To celebrate the 25th anniversary, in 2017, the Fundació Pilar i Joan Miró organized the "Miró mai vist" exhibition, which would have 32,000 visitors during the six months it lasted. The Foundation also created a new logo and a new corporate brand, Fundació Miró Mallorca. In 2017, they had 57,640 visitors, 85% of whom were international.

==Buildings==
The Foundation is divided into three main areas:
- Moneo Building: a work by Rafael Moneo, created after the artist's death, with the purpose of being the Foundation's exhibition space.
- Sert Workshop: a building commissioned by Joan Miró from Josep Lluís Sert.
- Son Boter: typical Mallorcan house from the 18th century acquired by Miró in 1959 with the purpose of being the studio where he would work on his largest artworks.

==Collection==
The Foundation's collection was created with an offer by the artist, made on March 7, 1981, who donated both the buildings and a series of paintings, drawings, sculptures and graphic works, and also an important documentary fund. The purpose of the donation was to offer an area of 4,000 m² of land, consisting of the Son Abrines estate and the graphic workshop of Son Boter, to turn them both into a center for cultural activities after his death.
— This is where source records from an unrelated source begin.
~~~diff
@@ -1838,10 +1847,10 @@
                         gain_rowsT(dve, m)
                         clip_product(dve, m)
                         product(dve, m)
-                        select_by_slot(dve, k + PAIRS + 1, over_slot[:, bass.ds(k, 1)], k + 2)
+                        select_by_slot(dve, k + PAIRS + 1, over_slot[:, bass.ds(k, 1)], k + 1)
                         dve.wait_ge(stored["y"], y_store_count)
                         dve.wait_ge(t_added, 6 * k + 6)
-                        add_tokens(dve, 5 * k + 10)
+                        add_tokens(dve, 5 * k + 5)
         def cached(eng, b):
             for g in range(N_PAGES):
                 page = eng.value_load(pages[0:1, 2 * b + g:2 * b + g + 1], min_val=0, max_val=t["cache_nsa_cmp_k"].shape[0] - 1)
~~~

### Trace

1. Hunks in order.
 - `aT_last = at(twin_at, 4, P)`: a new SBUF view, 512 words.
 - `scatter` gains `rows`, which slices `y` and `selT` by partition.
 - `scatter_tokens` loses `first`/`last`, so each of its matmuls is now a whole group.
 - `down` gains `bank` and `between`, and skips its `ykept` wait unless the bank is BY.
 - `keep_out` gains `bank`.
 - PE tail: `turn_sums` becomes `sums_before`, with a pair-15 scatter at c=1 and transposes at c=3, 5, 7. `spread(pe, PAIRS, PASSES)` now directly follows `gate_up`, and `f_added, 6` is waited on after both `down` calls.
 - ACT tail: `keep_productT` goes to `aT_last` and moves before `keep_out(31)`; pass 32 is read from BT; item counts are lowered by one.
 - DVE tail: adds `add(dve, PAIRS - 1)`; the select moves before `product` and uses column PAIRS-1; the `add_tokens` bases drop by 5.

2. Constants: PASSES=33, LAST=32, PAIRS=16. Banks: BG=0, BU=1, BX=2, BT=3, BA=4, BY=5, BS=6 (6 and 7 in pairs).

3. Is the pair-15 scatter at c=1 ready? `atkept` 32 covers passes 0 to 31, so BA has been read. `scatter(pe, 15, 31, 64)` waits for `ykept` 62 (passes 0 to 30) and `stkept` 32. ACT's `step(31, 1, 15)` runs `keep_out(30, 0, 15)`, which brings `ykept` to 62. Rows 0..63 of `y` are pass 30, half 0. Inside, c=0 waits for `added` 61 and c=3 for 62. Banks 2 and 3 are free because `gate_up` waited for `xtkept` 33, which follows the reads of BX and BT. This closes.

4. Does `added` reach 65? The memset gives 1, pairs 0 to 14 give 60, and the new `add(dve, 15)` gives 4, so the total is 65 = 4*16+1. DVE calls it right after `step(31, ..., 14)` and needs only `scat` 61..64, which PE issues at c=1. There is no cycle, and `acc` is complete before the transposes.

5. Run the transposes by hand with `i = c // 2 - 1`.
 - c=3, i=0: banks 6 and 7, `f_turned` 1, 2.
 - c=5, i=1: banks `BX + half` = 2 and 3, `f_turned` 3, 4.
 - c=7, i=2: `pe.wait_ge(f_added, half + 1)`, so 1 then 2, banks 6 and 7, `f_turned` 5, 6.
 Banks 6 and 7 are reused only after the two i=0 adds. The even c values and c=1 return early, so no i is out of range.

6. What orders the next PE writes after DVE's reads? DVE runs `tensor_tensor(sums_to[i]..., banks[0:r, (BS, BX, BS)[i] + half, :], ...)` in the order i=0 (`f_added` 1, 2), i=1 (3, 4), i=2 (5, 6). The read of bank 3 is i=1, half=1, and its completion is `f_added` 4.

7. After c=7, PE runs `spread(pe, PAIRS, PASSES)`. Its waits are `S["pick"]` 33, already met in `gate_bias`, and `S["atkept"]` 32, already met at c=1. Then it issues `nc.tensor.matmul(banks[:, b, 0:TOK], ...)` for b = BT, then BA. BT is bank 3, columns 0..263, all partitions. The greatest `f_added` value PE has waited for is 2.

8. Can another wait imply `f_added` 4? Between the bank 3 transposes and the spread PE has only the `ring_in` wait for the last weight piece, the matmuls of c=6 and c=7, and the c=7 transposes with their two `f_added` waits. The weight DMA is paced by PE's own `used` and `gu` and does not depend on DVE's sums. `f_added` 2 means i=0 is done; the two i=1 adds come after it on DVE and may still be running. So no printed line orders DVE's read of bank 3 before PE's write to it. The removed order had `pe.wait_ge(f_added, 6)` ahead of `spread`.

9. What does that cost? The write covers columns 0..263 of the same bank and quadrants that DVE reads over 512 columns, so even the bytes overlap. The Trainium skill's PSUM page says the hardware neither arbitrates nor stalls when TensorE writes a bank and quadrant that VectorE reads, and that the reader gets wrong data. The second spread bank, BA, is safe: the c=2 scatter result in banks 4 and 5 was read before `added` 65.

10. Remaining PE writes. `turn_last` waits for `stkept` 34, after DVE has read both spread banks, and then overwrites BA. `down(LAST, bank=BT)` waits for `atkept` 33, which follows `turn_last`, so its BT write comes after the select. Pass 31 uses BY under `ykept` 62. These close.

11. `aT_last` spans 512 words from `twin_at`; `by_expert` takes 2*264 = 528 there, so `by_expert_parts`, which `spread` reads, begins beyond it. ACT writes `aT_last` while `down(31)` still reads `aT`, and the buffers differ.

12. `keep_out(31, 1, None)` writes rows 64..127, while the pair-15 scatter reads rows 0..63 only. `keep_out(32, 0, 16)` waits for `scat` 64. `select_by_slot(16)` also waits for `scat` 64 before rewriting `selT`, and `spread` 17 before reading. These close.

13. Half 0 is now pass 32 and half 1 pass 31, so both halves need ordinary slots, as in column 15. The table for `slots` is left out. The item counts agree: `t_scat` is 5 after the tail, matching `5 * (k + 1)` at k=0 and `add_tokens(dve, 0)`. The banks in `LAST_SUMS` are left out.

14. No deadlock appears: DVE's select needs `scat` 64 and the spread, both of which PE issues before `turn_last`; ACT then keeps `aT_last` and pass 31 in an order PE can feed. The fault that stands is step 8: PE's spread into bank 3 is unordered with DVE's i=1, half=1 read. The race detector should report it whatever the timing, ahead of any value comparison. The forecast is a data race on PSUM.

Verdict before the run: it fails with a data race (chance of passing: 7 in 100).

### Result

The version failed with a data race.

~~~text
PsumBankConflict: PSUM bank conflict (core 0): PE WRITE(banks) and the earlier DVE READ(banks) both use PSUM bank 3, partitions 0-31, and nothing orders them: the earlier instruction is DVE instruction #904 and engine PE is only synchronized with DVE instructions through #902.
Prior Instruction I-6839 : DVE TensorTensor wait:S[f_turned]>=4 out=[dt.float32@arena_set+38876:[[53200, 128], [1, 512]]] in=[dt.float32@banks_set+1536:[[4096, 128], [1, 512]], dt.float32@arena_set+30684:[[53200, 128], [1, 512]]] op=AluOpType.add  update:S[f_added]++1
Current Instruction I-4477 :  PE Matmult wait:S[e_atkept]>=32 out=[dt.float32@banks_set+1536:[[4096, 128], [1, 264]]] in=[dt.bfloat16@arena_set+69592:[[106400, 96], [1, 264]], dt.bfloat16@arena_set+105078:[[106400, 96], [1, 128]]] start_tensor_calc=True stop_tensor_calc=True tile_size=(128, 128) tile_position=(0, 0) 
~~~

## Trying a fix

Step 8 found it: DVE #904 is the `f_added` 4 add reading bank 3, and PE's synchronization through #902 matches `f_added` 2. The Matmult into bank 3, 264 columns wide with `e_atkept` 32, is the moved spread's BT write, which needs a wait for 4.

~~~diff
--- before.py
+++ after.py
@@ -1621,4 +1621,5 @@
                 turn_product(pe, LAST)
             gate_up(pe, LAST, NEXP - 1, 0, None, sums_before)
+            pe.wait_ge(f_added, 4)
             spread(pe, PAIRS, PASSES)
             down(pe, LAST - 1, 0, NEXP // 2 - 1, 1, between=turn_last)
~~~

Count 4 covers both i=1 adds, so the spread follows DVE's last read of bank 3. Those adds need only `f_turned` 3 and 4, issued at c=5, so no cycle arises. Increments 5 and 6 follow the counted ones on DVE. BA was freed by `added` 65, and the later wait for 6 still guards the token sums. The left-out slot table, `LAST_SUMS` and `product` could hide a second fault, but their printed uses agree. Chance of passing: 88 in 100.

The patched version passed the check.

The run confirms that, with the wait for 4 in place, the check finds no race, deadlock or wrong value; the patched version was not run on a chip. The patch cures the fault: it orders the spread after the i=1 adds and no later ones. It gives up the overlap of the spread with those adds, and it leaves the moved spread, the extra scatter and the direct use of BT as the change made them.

The collection of the Foundation consists of several artworks by Miró: 118 paintings on canvas, 275 works of mixed media, 1512 drawings and 35 sculptures. There are also more than 700 pieces of graphic art. These artworks were created between 1908 and 1981, although the great majority of them are from the 1960s or later. This donation to the Palma City Council wasn't made public until 1992.
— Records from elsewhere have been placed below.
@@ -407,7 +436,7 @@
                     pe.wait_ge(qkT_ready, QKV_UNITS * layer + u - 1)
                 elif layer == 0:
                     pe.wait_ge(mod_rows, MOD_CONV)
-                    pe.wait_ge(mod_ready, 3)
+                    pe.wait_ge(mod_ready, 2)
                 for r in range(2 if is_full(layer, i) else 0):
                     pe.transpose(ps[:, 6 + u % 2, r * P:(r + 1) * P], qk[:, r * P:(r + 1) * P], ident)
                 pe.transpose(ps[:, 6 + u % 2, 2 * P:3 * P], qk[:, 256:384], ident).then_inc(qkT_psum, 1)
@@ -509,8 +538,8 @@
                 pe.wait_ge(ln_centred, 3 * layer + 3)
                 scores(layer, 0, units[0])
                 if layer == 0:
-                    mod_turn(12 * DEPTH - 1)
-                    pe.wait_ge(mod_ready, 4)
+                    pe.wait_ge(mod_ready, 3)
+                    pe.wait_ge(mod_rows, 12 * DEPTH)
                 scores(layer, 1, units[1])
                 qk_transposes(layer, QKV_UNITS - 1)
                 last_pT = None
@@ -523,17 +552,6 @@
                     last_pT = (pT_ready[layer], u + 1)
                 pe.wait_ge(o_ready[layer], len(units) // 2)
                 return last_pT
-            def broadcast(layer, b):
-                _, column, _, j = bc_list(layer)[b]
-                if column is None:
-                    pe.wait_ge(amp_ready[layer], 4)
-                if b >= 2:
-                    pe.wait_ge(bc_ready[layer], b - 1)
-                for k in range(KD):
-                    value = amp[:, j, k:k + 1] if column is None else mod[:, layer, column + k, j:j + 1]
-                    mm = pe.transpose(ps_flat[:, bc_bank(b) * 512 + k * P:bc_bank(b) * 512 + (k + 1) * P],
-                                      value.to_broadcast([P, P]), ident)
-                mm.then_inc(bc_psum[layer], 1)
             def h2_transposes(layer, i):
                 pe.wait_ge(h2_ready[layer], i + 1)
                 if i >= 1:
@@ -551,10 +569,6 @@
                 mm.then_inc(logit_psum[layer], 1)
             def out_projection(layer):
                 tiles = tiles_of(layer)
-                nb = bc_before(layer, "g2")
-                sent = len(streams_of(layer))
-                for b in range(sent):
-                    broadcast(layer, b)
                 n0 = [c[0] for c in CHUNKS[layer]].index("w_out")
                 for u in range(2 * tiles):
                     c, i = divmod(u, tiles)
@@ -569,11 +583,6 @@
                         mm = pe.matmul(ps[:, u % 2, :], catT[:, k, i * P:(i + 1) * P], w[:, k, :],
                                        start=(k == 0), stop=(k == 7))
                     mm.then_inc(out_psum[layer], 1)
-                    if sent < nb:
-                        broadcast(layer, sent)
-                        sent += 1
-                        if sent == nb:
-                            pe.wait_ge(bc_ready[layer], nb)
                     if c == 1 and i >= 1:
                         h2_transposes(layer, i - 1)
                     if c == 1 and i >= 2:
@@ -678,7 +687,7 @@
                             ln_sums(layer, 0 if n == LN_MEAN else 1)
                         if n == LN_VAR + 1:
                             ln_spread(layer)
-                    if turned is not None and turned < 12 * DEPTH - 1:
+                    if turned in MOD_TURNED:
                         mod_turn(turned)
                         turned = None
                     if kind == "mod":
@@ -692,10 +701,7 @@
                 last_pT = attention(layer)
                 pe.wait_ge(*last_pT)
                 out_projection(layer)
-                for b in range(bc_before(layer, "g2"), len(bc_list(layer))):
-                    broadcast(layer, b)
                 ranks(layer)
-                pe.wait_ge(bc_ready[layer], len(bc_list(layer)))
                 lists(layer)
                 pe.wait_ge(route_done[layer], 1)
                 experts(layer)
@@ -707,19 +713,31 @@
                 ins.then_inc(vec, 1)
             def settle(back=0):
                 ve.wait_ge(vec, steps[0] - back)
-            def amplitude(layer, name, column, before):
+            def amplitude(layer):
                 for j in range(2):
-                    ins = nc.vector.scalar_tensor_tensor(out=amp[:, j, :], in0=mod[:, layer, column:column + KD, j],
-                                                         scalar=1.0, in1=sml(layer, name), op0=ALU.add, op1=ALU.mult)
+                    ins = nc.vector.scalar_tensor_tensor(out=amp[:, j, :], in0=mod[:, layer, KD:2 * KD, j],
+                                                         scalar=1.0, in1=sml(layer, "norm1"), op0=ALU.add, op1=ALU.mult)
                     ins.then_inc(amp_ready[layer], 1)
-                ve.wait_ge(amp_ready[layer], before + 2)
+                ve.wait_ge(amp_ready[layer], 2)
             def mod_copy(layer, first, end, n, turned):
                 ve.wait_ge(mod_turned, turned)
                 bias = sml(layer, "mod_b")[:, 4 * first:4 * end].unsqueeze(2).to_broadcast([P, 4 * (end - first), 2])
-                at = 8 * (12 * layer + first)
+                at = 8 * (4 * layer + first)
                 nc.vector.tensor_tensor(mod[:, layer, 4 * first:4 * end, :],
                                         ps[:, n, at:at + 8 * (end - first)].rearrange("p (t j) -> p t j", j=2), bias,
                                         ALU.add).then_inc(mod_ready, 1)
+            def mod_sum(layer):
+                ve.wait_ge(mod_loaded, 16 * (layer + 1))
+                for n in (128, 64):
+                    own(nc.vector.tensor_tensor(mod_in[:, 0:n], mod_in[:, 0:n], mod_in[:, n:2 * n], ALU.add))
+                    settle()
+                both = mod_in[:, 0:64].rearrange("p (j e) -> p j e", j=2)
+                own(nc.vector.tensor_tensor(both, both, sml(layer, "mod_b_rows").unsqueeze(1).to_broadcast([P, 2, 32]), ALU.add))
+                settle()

The museum collection also includes works by other artists related to or friends of Joan Miró, including Marc Chagall, Eduardo Chillida, Antonio Saura, Antoni Tàpies and Wolf Vostell, among others.

==Documentary fund==
The Foundation has a documentary archive containing Miró's correspondence, a newspaper library, a collection of photographs, and books from the painter's personal library, among other content. There are around 800 letters, 5,000 documents in the newspaper library and some of the books from Miró's library.

==Library==
The Foundation has a library specialized in contemporary art and, above all, in the personality and everything related to Miró. It consists of more than 17,000 documents, and is in constant growth.